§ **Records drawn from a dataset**
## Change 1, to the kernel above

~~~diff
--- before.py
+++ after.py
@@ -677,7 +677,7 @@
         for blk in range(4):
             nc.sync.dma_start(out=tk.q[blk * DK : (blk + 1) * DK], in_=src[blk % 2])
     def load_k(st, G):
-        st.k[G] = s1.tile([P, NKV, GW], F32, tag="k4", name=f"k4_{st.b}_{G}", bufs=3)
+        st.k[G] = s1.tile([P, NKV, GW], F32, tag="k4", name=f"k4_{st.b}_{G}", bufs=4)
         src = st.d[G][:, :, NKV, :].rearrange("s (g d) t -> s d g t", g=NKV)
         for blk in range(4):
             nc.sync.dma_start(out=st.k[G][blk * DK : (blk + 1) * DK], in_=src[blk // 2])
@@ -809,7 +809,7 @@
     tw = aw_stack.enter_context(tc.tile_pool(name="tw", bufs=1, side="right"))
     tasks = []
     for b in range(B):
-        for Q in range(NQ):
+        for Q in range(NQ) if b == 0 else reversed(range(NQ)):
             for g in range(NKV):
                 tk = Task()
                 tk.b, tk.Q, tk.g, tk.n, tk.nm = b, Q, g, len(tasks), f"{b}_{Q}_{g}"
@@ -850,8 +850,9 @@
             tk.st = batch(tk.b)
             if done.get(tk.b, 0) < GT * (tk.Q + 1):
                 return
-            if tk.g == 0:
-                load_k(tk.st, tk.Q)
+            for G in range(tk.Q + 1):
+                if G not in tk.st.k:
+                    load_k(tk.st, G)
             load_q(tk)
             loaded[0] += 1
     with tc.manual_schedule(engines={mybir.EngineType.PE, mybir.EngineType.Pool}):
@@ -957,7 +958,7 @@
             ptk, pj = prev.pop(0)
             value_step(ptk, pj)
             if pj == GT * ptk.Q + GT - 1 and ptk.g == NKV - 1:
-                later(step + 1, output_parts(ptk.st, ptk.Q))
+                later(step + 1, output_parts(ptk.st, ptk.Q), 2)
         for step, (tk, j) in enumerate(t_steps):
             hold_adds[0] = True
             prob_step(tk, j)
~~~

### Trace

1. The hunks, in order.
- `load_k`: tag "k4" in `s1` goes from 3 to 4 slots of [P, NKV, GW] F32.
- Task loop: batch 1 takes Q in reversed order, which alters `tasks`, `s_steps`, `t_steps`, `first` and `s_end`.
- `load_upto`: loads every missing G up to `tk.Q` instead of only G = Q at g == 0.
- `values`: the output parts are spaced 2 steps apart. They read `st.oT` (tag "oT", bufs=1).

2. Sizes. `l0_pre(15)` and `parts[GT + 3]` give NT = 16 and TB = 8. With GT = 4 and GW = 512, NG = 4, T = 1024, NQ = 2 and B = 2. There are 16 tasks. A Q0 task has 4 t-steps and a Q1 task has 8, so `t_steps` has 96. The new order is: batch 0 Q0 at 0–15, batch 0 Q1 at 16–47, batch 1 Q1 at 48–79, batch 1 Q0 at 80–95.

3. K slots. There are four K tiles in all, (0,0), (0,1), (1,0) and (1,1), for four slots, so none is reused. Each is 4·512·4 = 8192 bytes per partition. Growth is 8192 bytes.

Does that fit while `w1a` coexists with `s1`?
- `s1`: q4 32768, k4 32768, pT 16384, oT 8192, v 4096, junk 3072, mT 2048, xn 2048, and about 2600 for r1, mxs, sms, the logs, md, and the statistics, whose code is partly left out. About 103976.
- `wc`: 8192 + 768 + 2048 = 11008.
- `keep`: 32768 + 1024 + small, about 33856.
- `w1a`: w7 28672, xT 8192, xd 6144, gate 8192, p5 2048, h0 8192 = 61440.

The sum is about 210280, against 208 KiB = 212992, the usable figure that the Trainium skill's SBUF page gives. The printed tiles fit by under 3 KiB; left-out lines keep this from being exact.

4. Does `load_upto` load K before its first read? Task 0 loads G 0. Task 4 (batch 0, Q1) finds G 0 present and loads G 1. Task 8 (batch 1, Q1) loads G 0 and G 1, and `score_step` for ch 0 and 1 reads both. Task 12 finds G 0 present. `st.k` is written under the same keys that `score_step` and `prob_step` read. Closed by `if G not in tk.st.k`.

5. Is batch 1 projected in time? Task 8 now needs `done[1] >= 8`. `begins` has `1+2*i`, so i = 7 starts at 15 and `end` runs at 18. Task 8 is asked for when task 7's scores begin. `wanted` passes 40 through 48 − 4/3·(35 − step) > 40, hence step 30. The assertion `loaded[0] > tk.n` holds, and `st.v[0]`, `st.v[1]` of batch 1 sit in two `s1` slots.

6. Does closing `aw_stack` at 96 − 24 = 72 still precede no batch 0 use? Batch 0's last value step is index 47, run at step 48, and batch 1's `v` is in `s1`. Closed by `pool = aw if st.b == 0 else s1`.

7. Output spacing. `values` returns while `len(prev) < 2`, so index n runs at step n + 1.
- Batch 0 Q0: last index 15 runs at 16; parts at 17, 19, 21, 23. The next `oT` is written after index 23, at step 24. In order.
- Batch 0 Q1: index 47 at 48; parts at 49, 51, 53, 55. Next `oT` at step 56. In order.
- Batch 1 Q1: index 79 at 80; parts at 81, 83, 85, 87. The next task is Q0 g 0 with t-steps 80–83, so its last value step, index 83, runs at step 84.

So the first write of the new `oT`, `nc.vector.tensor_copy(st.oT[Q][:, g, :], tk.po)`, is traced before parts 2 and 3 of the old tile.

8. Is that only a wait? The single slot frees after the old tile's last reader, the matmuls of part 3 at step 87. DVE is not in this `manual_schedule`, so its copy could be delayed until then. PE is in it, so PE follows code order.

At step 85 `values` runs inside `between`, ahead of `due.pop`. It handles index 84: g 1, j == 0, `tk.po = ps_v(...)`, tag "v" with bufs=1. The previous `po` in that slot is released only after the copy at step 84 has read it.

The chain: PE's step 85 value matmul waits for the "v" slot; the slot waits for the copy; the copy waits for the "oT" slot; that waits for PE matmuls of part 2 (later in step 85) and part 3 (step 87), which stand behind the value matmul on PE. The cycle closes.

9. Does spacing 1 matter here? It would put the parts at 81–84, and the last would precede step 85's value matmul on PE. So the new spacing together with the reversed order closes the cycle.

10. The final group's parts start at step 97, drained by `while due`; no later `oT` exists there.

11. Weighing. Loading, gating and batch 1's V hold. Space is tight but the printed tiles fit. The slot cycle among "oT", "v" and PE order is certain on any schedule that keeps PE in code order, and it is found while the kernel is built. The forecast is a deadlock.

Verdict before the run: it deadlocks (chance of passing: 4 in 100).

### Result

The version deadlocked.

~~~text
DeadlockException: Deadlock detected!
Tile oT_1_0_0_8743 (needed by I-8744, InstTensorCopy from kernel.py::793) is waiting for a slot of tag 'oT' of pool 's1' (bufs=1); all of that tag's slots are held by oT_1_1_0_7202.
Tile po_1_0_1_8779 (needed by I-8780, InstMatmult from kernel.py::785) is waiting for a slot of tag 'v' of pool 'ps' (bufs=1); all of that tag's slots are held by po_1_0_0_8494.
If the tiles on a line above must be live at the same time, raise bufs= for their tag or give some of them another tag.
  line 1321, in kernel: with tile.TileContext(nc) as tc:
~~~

§ **REQUIRED WORK**
The lines above starting at the one that contains "- Batch 1 Q1: index" and ending at the one that contains "So the first" must be transcribed exactly, and no other lines may appear.

§ **RESULT FOR THIS EXERCISE**
- Batch 1 Q1: index 79 at 80; parts at 81, 83, 85, 87. The next task is Q0 g 0 with t-steps 80–83, so its last value step, index 83, runs at step 84.

So the first write of the new `oT`, `nc.vector.tensor_copy(st.oT[Q][:, g, :], tk.po)`, is traced before parts 2 and 3 of the old tile.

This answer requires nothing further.